We drove on, winding our way northeast toward Suwanee. It took us nearly an hour to reach the shapechanger compound and we had to leave the city behind to get there. All but invisible from the highway, the fortress sat in the middle of a clearing, defined by a dense wall of brush and oaks that looked decades older than they had any right to be. The only sign of its existence was a single-lane dirt road that veered so abruptly from the highway that I missed it despite my guide and had to double back.

The trail brought us to a small parking lot. I parked next to an old Chevy truck and held the door open for the wolfman. He stepped out and paused in a kind of silent salute to the building. The compound loomed before us, a forbidding square building of gray stone nearly sixty feet high. Darkness pooled in the narrow arched windows, guarded by metal grates. The place looked like the keep of a castle rather than a modern fort.
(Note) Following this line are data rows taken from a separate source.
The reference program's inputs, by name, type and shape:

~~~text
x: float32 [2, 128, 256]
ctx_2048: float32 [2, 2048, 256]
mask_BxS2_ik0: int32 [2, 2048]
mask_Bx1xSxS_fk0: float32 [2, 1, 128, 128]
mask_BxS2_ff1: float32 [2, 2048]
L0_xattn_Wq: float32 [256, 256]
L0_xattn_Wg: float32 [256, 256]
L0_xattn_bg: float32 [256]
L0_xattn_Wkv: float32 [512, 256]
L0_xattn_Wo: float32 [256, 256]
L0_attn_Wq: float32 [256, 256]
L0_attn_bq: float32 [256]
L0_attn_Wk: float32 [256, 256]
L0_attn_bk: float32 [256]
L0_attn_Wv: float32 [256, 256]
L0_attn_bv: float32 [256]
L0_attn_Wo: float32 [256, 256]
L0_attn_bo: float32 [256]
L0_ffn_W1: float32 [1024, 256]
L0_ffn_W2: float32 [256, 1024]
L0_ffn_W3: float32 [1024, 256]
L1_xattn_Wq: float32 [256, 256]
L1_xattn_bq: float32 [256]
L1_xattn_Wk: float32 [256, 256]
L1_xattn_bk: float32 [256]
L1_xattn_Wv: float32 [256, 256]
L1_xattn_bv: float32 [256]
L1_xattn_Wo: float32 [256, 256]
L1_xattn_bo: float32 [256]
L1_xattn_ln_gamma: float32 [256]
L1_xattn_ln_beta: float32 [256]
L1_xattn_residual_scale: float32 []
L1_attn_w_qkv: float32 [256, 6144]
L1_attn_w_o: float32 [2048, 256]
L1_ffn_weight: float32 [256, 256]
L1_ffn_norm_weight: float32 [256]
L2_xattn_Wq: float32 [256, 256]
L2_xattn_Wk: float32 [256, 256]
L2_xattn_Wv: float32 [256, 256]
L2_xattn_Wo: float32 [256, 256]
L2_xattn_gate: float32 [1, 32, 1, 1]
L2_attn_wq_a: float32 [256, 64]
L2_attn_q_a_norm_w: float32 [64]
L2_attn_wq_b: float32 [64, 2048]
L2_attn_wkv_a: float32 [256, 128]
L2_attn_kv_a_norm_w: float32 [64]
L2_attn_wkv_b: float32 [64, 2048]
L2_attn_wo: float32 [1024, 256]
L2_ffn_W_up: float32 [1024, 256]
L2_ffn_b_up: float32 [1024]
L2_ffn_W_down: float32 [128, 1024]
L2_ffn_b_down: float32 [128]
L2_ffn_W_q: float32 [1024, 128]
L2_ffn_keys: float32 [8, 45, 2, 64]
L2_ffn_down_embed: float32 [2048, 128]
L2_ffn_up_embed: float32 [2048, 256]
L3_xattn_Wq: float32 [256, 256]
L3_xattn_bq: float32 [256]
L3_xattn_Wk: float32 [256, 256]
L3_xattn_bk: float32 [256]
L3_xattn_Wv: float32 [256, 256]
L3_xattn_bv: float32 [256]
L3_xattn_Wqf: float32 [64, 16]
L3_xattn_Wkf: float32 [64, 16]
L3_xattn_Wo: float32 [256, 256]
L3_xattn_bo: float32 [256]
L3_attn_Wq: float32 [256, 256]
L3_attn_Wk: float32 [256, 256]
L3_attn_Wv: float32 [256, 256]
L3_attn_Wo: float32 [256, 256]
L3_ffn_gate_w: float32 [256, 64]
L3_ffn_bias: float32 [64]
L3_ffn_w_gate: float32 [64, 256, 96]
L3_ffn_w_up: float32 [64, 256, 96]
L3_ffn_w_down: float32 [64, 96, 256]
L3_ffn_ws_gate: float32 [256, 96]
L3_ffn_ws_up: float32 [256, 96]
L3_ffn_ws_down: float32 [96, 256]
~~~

The wolf-man raised his narrow muzzle and let out a long, wailing howl. Icy fingers of fear clawed their way up my spine and clutched my throat. The howl lingered, bouncing off the walls and filling the night with the promise of a long, bloody hunt. Another voice joined it from atop the keep, a third came from the side, then a fourth . . . All around us the sentries howled and I stood still in the whirlpool of their war cries. A bit dramatic, and yet it had the likely desired effect of turning a badass like me into just another frightened ape shivering in the darkness.

Satisfied, my guide strode toward the keep and I walked after him listening to the last echoes of the blood hymn flee into the night. The wolf-man stopped before a large metal door and knocked. The door swung open and we stepped inside, into a small chamber lighted with electric lamps.

A short woman with very curly blond hair waited for us. Some unspoken communication must have passed between her and my guide, and she looked at me. “This way, please.”

I followed her through another door to a round room. A spiral staircase pierced the floor, stretching both up and down. I looked up and saw coils of stairs merging with darkness.

“This way, please,” the woman repeated and led me down the stairs. We descended, making several loops, until my escort stepped into a dark side hallway. The hallway terminated in another heavy wooden door, and the woman pushed it open, motioning me inside. I stepped through.

A huge oval room lay before me, bathed in a comfortable glow of electric lights softened by opaque glass. The room sloped down gently, like a college auditorium, to culminate in a flat stage. On the left side of the stage, next to a door, fire burned brightly in a foot-wide metal brazier, its smoke sucked away into a vertical shoot. A smooth slanting path led from the doorway to the stage.

The rest of the sloping floor was terraced, segregated into five-foot-wide “steps,” and on the steps, on uniform blue blankets, rested the shapechangers. Most were in a human form; some reclined by themselves; some sat together with their families, one family to a blanket, as if they had gathered for some sort of underground picnic. With a shock I realized there were more than three hundred of them. Many more.

And Curran was nowhere in sight.

The door closed behind me with a click. As one, the shapechangers turned and looked at me.

I wondered what they’d do if I asked to borrow a cup of sugar.

Behind me the door opened and two large males stepped inside, breathing down my neck. I got the message and started down the path to the stage. Ahead several males stood up from their blankets and barred the path midway down.

The welcoming committee. How nice.

I crashed to a halt before the men. “You’re in my way,” I said.